=== Begin Enclosure ===

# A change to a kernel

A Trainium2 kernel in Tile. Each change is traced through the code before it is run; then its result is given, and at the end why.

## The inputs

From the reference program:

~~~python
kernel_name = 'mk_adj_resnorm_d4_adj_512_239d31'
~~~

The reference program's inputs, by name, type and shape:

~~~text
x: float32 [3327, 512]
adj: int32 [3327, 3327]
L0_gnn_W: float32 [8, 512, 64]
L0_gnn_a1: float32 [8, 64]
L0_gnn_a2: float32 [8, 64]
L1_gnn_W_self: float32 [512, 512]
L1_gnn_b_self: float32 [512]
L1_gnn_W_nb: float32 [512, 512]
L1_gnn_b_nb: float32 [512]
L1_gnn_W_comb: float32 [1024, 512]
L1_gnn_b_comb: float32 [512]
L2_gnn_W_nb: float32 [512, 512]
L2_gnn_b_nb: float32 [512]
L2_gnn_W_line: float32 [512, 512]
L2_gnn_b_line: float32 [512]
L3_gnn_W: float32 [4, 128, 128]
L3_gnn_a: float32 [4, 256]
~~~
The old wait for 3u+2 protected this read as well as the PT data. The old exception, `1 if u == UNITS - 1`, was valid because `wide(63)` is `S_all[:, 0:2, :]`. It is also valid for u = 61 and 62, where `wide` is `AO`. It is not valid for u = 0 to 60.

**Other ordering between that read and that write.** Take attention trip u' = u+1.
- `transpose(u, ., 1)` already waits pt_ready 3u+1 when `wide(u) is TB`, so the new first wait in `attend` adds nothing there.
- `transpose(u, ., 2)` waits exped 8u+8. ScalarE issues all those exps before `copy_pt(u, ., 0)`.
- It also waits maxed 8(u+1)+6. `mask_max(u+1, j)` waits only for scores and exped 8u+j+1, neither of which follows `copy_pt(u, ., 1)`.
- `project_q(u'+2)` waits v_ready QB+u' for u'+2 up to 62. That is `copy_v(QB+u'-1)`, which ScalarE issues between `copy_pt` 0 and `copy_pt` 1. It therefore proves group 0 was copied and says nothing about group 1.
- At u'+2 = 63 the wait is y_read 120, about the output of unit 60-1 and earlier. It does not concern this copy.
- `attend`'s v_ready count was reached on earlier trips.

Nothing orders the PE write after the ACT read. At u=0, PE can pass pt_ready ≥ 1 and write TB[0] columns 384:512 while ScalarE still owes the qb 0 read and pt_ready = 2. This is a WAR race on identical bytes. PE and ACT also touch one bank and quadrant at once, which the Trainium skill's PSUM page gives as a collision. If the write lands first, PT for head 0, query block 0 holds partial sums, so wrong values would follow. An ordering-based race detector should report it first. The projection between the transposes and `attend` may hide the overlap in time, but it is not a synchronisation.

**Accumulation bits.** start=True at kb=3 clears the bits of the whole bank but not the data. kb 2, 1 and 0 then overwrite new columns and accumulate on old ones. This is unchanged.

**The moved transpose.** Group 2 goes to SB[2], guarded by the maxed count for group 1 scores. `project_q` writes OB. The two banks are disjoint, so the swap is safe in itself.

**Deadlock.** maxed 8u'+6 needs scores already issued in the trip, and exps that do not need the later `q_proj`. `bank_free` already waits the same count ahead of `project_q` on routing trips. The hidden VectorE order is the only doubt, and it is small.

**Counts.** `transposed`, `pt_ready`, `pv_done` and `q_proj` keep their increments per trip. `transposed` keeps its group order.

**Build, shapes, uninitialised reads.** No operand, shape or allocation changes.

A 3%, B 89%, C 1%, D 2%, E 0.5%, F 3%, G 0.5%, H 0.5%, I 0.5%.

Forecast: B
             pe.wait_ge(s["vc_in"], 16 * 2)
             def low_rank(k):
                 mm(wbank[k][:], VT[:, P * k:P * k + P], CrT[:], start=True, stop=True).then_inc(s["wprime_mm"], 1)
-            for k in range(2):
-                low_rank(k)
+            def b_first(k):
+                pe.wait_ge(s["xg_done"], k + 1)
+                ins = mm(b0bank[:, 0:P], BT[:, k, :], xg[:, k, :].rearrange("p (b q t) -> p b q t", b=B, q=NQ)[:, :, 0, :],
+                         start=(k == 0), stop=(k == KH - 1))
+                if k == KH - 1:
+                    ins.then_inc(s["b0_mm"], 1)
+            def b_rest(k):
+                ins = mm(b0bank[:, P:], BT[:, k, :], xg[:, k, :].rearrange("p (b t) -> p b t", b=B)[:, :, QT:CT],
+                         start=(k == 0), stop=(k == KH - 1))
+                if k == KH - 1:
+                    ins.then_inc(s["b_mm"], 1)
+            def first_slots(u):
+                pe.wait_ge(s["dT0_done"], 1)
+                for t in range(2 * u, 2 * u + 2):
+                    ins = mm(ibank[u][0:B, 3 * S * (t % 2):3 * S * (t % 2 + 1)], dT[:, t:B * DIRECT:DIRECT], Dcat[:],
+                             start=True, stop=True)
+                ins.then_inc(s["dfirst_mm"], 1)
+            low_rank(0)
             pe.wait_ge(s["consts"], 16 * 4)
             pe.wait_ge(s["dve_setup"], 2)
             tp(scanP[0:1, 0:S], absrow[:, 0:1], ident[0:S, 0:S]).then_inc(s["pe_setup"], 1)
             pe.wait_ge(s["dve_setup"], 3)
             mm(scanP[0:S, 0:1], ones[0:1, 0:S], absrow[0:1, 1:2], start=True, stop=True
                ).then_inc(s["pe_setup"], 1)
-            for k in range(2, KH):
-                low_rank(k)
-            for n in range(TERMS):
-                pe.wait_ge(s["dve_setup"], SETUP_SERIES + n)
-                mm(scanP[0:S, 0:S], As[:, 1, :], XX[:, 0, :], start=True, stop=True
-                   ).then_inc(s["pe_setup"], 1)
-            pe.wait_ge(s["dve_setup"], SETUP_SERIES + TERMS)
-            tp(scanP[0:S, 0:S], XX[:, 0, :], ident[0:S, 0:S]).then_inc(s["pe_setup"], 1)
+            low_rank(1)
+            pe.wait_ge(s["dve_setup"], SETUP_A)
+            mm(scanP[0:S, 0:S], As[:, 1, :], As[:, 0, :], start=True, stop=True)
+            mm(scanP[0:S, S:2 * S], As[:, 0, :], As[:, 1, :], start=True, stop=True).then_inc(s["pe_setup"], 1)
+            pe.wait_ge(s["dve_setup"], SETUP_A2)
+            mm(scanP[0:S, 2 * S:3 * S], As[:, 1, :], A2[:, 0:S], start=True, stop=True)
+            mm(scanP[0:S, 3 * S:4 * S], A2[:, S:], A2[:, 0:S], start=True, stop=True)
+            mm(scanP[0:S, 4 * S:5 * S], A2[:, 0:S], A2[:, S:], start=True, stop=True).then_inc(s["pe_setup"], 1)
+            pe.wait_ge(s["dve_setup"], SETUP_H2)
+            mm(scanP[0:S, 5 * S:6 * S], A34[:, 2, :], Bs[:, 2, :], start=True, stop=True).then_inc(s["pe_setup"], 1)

=== End Enclosure ===

### [EXERCISE DIRECTIONS]
Using the entries above, find all lines with "earlier". Copy them.

### [TASK RESPONSE]
- At u'+2 = 63 the wait is y_read 120, about the output of unit 60-1 and earlier. It does not concern this copy.
- `attend`'s v_ready count was reached on earlier trips.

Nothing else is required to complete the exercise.